Teaching Kindergarten Conference

Information and Registration

  • Registration Information

    Teaching Kindergarten: Where Did the Garden Go?
    Sowing the Seeds of Social Justice

    The 2020 Teaching Kindergarten Conference has been cancelled. This includes the pre-conference sessions. We are processing full refunds for everyone.
    Save the Date: April 16 and 17, 2021

    Additional Information:

    You will earn 12 CTLE or 1.2 CEU by participating in this conference. To earn the hours, you must sign in each morning and pick up your certificate at the end of the day Saturday.

    You may earn one (1) graduate school credit by registering for TEED 551N through the Continuing Professional Studies Office and paying the tuition fee. Contact us at cps@bankstreet.edu for more information.

  • 2020 Schedule

    Conference Itinerary for Friday, April 3, 2020:

    4:00 – 4:45 PM Registration and light snacks
    4:45 – 5:00 PM Welcoming Remarks
    5:00 – 6:00 PM Keynote Presentation: Teaching, Learning & Curriculum in Politically Uncertain Times: Moving Towards Civic Participation
    Presenter: Dr. Haeny Yoon
    6:00 – 6:45 PM Light Supper Provided
    6:45 – 8:30 PM Keynote Activity: Stories That Nourish The Hearts of Children
    Presenters: Laura Simms

    Conference Itinerary for Saturday, April 4, 2020:

    8:00 AM – 8:45 AM Registration and light breakfast
    8:45 AM– 9:00 AM Welcoming Remarks
    9:00 AM– 9:45 AM Keynote Presentation: Back to the Garden: Inspiring Kindergarteners to Grow into Curious and Concerned Citizens of the World
    Presenter: Dr. Maritza Macdonald
    10:00 AM – 12:00 PM Morning Breakout Sessions
    12:00 PM– 1:15 PM Lunch on Your Own
    1:20 – 2:00 PM Keynote Presentation: Big Questions for Young Minds: Extending Children’s Thinking
    Presenter: Janis Strasser
    2:15 – 4:15 PM Afternoon Breakout Sessions
     4:30 PM Pick up Certificates of Completion

    Participants will make their workshop selection after registering for the conference.

  • Keynote Presentations

    Friday, April 3, 2020

    Teaching, Learning & Curriculum in Politically Uncertain Times: Moving Towards Civic Participation

    Children engaged in protests, walking picket lines, delivering rousing speeches are often praised by adults for their visible engagement. Yet beyond these hypervisible, familiar political acts, how are children already engaged just by their very being as children in the world? Children’s identities, differentiated along the intersections of race, gender, ethnicity, citizenship, and ability are already political in nature. As political beings, what are they creating, embodying, and doing in the course of their everyday life at school through moments of play, curricular conversations, and inquiry? During a particularly tumultuous political moment, I feature young children whose conversations lead teachers to reimagine curriculum and pedagogy; I show children engaged in thoughtful dialogue around issues of race, gender, and religion; I bring together playful exchanges that make prominent the social, cultural, and political issues children are still grappling with. In doing this, I highlight the importance of capturing and following children’s inquiries and questions as we strive to engage alongside young children towards civic action.

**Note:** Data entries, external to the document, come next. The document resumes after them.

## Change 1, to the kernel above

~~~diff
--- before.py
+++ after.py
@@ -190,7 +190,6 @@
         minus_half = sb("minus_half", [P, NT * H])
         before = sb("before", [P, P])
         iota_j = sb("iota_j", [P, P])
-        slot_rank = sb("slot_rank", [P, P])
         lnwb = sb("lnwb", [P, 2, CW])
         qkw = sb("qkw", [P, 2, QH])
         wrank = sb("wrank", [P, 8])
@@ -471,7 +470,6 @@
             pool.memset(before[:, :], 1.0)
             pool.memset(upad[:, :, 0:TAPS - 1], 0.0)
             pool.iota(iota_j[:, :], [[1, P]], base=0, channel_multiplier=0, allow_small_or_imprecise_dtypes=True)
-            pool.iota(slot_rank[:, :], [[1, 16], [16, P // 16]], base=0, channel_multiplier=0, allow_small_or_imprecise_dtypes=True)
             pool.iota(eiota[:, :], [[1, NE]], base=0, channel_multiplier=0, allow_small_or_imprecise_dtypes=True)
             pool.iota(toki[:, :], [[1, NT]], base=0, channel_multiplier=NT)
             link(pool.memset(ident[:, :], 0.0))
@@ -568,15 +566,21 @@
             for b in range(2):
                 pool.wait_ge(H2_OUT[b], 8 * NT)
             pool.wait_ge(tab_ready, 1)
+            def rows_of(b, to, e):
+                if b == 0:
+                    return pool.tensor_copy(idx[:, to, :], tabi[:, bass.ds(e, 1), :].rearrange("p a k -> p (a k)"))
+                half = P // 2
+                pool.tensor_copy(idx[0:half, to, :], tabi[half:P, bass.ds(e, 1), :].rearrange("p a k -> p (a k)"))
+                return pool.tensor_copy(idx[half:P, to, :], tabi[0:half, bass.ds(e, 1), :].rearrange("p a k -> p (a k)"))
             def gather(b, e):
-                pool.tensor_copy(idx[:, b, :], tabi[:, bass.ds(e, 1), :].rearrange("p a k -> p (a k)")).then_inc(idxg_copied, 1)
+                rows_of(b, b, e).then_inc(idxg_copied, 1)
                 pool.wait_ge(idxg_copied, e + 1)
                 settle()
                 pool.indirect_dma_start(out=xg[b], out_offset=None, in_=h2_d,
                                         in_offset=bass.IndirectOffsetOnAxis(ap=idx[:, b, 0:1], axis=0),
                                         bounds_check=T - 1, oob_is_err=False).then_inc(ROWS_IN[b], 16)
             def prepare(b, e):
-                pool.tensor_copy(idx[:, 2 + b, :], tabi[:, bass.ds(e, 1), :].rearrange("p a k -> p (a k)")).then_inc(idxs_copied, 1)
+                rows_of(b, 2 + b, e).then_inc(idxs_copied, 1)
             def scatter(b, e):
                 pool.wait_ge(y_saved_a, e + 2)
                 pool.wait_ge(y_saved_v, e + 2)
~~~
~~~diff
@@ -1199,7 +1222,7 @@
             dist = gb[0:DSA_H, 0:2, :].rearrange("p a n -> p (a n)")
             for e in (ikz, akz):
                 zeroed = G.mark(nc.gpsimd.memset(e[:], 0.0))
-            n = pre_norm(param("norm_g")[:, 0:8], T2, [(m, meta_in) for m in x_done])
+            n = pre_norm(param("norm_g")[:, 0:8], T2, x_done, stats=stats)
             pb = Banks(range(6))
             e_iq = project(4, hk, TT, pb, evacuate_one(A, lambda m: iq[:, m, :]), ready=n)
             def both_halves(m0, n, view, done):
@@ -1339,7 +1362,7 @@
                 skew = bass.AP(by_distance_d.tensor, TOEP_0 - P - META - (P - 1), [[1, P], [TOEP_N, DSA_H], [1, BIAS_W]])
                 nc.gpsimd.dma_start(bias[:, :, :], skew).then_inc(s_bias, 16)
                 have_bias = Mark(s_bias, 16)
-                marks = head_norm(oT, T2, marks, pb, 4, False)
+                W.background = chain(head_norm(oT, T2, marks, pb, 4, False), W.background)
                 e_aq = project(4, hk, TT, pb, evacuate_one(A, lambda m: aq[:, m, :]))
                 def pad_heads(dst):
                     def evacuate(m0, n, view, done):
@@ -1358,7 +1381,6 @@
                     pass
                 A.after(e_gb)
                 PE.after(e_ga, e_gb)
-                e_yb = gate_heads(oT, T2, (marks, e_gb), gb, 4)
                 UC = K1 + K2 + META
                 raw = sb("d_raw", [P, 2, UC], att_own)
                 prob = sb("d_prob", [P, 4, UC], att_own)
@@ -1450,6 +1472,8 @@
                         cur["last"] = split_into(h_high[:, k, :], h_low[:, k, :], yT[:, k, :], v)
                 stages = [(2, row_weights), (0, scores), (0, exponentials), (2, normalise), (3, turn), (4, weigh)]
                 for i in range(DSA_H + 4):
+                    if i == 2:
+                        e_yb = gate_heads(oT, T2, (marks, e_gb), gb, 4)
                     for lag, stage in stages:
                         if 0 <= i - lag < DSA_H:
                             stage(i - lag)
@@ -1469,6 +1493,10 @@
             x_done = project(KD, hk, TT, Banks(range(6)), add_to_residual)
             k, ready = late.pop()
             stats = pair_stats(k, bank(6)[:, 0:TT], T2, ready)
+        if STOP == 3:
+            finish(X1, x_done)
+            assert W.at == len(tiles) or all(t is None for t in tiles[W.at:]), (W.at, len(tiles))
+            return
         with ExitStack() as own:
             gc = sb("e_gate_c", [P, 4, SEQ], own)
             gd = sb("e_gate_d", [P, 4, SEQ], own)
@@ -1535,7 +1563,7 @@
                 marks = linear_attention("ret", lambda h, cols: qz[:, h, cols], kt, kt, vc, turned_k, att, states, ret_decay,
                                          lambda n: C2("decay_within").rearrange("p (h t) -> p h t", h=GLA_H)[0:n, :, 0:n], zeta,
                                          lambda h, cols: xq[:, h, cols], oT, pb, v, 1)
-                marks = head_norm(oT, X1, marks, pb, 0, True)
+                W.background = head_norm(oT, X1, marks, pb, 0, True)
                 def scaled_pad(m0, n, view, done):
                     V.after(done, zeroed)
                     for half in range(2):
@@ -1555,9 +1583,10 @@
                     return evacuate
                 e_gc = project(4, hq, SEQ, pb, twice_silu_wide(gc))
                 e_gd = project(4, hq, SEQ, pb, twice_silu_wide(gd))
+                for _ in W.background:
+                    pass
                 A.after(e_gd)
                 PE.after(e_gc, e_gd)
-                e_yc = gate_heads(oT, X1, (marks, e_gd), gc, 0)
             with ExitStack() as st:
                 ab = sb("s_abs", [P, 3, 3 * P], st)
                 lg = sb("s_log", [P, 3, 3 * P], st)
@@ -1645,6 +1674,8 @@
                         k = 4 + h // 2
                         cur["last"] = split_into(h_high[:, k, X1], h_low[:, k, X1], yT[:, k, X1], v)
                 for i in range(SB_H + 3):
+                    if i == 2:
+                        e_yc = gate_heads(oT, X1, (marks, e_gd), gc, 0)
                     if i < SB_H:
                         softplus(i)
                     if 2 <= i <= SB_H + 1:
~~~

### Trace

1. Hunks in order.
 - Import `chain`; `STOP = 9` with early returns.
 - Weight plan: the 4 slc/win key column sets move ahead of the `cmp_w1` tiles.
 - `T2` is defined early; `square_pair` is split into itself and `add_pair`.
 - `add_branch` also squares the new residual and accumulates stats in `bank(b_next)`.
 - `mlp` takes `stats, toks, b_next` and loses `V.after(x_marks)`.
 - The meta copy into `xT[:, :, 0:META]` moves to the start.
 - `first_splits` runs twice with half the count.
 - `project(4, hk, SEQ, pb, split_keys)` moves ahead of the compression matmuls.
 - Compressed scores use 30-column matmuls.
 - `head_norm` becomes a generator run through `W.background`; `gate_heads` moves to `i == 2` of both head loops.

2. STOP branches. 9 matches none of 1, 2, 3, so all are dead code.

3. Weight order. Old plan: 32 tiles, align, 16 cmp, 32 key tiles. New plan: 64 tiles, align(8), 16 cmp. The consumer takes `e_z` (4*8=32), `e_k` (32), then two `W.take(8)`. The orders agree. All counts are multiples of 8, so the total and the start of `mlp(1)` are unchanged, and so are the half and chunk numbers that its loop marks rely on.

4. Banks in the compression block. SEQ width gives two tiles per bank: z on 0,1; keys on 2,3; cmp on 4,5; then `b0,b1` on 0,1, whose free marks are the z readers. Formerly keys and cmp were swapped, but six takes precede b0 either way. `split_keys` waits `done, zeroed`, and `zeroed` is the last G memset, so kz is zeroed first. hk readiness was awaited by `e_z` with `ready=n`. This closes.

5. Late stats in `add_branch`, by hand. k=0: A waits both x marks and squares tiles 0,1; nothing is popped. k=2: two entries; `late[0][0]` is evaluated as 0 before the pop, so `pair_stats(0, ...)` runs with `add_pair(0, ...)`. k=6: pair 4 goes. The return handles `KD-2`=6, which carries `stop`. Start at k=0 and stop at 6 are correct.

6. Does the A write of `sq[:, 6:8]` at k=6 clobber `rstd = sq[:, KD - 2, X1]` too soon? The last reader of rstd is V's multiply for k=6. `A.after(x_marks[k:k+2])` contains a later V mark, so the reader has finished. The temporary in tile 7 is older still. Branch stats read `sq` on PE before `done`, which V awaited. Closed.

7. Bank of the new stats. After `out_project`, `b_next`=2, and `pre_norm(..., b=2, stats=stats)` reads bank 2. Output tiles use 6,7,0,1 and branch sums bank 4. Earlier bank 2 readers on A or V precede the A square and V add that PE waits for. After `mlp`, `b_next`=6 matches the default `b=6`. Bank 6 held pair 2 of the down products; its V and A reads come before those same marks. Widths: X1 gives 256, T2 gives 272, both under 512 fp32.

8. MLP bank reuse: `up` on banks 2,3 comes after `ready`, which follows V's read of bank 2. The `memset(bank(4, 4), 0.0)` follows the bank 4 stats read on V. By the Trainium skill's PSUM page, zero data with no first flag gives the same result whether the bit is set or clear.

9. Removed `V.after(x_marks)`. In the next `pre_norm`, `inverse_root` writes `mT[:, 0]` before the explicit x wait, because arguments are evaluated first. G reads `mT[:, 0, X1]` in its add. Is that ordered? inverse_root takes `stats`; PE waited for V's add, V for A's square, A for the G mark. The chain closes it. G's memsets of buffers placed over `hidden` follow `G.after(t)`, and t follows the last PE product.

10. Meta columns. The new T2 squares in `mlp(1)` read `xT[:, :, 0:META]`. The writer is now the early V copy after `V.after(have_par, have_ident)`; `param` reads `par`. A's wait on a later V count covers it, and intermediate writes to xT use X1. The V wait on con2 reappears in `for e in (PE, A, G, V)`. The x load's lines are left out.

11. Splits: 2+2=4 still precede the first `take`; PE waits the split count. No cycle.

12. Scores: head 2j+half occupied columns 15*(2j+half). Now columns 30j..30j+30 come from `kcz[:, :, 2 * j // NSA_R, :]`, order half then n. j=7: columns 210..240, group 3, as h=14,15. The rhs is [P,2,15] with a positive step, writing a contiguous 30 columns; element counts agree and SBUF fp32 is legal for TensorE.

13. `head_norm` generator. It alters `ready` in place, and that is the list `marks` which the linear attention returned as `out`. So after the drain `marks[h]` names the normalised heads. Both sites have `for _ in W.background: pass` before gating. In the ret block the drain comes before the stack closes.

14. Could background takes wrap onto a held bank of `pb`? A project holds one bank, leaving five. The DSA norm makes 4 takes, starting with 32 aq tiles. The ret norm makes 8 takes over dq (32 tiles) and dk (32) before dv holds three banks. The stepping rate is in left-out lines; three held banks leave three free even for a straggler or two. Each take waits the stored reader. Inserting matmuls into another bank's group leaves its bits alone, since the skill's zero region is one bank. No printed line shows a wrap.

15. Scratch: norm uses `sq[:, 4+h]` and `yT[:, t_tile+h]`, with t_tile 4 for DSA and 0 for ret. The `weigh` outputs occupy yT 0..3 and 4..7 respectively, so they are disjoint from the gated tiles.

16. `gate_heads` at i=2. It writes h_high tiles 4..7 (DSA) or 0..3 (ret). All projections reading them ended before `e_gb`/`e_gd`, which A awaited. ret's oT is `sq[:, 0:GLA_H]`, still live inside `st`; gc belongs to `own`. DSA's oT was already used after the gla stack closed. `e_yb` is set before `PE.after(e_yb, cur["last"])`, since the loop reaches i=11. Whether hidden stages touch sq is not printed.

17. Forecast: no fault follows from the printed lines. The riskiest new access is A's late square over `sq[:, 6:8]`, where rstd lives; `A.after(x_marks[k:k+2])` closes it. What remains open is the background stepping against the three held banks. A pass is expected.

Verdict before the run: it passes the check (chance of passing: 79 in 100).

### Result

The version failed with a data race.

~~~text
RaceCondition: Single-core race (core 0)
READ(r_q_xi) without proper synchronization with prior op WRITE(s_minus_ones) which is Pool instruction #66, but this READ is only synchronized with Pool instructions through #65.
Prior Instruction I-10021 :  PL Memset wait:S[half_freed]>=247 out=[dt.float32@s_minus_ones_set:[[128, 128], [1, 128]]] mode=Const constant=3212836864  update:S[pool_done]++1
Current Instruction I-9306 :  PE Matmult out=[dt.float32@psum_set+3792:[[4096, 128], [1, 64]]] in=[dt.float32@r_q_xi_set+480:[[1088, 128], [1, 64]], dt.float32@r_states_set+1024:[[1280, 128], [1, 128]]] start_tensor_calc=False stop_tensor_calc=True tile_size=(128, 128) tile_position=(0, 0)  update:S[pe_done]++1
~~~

    Dr. Haeny Yoon is an Assistant Professor of Early Childhood in the Department of Curriculum and Teaching at Teachers College, Columbia University where she teaches courses on curriculum, language/literacy, children’s play, and qualitative methodologies. Her interest in how children play with materials, spaces, their peers, and in popular culture stems from working as a staff developer and primary school teacher. Partnering with in-service and pre-service teachers, she is committed to listening to children’s descriptions of their lives and the world around them. Her book, Rethinking Early Literacies: Reading and Rewriting Worlds (2018), co-authored with Dr. Mariana Souto-Manning, honors the diverse languages and practices of families, homes, and communities across the United States. Dr. Yoon received her MA in Elementary Education, and her Ph.D in Curriculum and Teaching from the University of Illinois  at Urbana- Champaign.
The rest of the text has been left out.